Johanssis Peralta – Testimony
Community Voices Heard
Meeting with Commissioner Hansell
September 11, 2008
Good afternoon, my name is Johannsis Peralta and I am a member of Community Voices Heard. I am here to talk about how the state needs to help people like me get a good job to get off public assistance.
I am a resident of Beacon for the past 8 years. I am a single mother of a 7 year old daughter. I am currently unemployed and I have been out of work for one year. I am receiving public assistance - $238 per month.
Since I started getting public assistance, I have been looking for a job through every program I can find. I have talked to my case worker and I have been to the Department of Labor. At DSS, all they did was force me to do a “job search” - I had to get twenty employers a week to sign saying I went there looking for a job. This is hard because I do not have access to a computer, and always have my daughter with me.
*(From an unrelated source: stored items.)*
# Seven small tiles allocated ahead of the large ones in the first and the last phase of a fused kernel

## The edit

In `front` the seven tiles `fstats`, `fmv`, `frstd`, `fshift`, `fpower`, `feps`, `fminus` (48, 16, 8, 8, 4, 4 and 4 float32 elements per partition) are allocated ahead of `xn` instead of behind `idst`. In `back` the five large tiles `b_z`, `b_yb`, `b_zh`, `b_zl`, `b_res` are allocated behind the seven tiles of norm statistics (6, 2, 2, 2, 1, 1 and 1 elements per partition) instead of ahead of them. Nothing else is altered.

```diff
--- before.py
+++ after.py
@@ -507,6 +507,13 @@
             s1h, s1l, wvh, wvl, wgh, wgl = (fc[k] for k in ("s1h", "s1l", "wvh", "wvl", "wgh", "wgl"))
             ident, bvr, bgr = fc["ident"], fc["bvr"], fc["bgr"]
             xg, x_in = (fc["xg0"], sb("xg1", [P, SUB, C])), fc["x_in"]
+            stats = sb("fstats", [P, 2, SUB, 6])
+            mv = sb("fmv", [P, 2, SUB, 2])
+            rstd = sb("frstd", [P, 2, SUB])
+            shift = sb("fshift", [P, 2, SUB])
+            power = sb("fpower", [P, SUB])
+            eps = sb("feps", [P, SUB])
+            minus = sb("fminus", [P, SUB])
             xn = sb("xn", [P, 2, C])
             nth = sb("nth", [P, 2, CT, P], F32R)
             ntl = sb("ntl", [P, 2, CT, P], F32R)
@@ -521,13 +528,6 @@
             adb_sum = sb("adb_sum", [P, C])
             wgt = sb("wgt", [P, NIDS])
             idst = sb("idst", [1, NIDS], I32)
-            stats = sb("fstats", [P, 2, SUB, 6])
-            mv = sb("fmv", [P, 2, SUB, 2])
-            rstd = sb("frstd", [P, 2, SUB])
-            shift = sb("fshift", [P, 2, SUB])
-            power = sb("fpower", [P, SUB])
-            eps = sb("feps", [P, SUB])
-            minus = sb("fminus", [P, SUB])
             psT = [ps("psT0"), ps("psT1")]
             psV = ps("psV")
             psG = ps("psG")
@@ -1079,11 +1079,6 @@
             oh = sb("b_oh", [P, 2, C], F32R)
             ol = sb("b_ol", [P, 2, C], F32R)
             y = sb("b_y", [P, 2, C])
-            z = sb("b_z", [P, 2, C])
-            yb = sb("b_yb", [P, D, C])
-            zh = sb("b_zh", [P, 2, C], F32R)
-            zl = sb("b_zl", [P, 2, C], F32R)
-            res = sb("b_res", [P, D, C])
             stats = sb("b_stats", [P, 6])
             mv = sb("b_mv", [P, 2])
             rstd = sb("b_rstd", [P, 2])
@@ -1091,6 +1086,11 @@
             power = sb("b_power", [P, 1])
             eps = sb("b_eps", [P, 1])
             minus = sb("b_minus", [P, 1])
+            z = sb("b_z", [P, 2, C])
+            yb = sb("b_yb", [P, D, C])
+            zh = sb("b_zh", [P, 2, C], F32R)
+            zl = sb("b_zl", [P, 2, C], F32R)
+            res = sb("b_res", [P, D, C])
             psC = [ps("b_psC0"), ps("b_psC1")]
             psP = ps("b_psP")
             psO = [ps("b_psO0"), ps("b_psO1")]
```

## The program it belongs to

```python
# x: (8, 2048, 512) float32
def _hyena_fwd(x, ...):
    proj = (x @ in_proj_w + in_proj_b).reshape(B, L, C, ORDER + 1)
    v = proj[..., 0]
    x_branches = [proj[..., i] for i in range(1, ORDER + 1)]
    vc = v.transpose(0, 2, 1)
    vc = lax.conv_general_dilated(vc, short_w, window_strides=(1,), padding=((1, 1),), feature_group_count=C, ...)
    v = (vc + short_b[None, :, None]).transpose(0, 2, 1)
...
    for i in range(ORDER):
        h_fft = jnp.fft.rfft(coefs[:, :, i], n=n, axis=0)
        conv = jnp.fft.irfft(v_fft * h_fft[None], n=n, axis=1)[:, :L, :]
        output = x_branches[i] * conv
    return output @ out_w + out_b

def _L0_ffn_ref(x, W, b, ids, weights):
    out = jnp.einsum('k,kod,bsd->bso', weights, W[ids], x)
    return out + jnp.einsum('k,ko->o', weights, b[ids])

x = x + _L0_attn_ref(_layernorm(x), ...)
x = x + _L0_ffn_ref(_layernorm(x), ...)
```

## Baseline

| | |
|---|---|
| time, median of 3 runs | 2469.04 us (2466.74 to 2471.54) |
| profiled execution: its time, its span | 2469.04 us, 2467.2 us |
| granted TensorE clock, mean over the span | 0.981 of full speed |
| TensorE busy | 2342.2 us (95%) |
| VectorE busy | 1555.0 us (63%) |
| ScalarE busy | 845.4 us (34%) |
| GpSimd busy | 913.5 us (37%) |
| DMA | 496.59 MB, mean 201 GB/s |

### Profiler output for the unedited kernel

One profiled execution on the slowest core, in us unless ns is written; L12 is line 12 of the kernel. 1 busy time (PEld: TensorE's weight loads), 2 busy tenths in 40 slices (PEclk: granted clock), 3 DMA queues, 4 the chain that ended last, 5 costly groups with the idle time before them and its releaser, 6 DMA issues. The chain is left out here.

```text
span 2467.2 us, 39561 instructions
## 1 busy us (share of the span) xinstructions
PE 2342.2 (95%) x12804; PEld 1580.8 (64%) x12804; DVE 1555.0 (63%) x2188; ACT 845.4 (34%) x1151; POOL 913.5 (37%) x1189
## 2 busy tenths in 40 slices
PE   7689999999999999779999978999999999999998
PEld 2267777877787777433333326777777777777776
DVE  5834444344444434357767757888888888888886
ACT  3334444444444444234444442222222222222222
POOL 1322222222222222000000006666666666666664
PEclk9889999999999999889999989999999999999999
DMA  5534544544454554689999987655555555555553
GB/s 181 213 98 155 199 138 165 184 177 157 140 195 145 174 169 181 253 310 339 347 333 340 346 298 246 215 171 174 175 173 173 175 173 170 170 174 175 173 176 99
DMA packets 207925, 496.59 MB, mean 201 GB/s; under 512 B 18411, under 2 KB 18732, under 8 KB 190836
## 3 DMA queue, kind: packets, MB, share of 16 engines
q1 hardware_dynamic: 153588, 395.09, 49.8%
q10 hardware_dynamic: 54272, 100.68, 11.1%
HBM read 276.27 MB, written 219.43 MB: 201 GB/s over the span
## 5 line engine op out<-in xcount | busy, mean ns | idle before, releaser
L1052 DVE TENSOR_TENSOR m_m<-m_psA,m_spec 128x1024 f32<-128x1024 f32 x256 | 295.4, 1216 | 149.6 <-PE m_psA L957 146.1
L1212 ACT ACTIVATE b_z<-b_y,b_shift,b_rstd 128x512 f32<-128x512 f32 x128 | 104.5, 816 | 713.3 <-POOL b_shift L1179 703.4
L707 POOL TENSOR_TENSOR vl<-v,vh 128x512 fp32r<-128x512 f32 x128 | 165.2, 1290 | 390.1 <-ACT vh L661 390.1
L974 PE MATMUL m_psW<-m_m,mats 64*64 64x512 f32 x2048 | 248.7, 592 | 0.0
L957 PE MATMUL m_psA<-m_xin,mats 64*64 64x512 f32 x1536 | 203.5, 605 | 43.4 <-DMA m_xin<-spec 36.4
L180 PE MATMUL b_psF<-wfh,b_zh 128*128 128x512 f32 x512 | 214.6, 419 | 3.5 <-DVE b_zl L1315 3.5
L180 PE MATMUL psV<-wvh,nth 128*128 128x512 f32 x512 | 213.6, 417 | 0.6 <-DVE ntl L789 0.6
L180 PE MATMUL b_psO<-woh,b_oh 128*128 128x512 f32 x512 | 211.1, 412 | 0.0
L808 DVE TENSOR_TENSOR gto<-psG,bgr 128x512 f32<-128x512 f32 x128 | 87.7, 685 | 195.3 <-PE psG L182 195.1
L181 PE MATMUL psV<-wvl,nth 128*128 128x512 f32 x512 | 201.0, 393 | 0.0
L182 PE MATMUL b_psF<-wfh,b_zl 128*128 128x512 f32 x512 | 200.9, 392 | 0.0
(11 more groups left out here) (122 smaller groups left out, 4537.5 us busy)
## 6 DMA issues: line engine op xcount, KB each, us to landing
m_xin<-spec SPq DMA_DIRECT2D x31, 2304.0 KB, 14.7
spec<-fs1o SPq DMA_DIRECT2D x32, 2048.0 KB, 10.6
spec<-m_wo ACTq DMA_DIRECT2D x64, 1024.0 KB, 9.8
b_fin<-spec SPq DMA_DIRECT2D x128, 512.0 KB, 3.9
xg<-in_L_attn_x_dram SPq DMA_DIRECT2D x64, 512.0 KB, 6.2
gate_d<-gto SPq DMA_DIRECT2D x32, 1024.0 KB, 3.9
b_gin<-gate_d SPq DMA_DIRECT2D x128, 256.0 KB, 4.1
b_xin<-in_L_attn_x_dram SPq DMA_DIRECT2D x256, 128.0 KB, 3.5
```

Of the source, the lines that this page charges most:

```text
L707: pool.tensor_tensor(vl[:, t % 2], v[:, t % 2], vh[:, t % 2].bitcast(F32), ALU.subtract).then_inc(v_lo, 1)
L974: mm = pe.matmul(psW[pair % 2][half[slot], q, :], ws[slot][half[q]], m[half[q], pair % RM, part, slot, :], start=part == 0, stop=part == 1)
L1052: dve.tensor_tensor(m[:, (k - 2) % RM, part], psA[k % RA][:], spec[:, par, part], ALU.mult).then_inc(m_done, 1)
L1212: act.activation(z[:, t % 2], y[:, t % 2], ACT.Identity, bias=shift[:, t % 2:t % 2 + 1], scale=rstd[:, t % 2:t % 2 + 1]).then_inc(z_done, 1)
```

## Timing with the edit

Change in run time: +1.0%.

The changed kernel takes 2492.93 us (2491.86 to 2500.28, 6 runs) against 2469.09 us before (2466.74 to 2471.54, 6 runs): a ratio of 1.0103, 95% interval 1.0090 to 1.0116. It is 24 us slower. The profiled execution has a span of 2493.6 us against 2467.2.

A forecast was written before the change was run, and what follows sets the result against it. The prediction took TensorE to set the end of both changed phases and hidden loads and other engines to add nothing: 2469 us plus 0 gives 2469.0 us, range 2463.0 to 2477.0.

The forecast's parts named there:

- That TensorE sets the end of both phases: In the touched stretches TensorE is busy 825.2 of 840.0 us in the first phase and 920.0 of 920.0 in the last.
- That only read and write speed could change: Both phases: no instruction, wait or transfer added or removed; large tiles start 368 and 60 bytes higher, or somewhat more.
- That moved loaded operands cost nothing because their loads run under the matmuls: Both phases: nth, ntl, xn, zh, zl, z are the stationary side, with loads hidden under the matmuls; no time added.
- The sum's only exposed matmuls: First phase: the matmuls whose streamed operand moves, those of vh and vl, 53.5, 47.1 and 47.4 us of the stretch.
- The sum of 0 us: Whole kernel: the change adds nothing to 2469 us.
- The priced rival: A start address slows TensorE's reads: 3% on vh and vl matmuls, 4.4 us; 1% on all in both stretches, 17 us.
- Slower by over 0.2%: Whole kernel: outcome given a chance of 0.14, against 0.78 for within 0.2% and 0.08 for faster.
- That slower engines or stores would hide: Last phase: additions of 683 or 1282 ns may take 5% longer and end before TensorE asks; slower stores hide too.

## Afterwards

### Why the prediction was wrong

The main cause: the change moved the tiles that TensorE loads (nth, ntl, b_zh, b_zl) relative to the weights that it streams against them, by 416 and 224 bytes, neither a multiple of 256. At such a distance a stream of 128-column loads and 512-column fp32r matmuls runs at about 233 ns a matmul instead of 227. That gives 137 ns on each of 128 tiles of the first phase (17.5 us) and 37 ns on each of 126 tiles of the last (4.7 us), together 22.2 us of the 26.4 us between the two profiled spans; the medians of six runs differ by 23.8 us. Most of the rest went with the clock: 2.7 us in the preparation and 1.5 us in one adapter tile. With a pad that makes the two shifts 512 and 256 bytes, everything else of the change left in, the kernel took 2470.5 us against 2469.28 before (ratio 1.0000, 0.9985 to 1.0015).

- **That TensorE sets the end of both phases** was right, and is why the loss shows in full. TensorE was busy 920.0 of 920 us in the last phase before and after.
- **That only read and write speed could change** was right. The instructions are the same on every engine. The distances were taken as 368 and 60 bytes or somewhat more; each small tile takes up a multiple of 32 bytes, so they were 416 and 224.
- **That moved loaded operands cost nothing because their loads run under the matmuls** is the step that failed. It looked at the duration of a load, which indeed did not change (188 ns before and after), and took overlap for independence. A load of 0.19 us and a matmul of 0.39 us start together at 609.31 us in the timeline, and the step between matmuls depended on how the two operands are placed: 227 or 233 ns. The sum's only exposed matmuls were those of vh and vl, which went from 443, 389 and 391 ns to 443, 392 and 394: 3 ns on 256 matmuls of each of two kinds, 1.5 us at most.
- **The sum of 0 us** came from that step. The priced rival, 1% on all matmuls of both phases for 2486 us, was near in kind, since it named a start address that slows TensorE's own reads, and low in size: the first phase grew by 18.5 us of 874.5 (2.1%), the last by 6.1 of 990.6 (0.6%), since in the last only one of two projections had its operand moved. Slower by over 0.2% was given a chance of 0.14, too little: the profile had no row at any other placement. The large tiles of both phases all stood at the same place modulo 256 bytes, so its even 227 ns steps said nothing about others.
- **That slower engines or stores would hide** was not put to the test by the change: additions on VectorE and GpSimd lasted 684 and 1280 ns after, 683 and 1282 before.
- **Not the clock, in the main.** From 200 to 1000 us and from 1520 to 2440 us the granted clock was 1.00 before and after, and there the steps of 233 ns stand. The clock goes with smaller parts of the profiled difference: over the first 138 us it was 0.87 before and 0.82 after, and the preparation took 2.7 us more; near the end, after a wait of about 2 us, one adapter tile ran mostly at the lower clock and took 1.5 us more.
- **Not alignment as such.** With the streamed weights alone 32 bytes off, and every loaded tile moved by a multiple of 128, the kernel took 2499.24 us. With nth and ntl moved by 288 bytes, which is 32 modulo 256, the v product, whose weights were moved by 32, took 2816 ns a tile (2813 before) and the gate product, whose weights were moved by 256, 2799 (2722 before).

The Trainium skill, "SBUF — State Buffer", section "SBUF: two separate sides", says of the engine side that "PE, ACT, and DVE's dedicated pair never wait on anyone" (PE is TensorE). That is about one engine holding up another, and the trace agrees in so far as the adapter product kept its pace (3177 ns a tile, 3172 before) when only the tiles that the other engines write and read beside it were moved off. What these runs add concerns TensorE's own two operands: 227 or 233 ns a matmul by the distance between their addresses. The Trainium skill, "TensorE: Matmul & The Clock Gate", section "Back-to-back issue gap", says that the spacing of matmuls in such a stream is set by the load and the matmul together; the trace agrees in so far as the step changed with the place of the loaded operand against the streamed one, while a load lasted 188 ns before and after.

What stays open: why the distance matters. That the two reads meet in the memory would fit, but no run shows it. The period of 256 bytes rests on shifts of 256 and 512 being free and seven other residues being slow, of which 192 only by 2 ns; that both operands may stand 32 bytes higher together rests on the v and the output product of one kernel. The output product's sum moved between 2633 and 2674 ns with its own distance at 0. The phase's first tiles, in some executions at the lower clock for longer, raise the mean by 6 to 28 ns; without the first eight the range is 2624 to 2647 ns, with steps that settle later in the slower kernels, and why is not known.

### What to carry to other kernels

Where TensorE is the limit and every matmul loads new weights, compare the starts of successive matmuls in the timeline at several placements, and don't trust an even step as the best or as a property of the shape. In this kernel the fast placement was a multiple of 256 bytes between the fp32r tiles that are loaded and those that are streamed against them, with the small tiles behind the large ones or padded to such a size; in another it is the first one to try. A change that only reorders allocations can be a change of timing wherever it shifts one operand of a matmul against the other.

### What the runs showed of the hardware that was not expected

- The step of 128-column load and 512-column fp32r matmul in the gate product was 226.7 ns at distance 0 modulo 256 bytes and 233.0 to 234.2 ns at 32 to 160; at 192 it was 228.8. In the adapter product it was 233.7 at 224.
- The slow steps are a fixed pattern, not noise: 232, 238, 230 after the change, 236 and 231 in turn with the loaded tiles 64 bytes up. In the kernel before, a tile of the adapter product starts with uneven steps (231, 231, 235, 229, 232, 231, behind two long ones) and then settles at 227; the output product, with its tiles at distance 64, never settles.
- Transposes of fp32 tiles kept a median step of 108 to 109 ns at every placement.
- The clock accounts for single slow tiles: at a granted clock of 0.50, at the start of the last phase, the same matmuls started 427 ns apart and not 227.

All they would do for me is provide bus passes to do the job search, and once in a while, print out job postings and give it to me. I would look around the office and see lots of brochures about different job opportunities but they would never help explain any of them to me. Finally I requested that my caseworker send me to a computer skills training so I could do the job search better and get some skills. The class the sent me to was so basic I didn't learn anything - all they taught me was how to work the mouse and how to type an address.
They want you to get any job at all, but I don't want a job that pays too little and has no future. I worked at Taco Bell for a month and a half but they were giving me about 6 hours a week and wanted me to be available all the time. It was not worth my time to spend for the gas and babysitter and it was going nowhere. It is hard to look for a job and work at a low-paying job without child care for my daughter. I was told at DSS that I qualify for child care and I set it all up but DSS never paid my child care provider.
Right now I am doing a “Work Experience” assignment in Poughkeepsie at L & S Computer Tutors. I take training in the morning through VESID, and I work there in the afternoon. I am glad that I finally am getting some training, but I am not happy with the fact that I work for free.
Recently my rent went up in the development where I live – it is now more than my entire assistance grant. I am having a really hard time – my phone got shut off, and I am not able to afford anything. Now my daughter is at child care during the day, and I am out “working” all day, yet I am not bringing home a paycheck. “Work experience” still isn’t real work, and it isn’t the same as putting a real job on a resume. The “work experience” assignment is not going to help me get another job or get off public assistance.
I feel like I am trapped in a mess that seems like it will never end. The caseworkers make me feel like it is my fault that I have not been able to get a job. But I have come to the conclusion that the system is not trying to help me at all. The services that I need are just not there.
I don’t think it’s right for me, or anyone else, to have to work and not get a paycheck while we are struggling to pay our rent and feed our kids. The thing I need most right now is a decent paying job, and if the state were to create a Transitional Jobs Program, I could get a good paying job, and training, and the experience to get a permanent job and get off public assistance.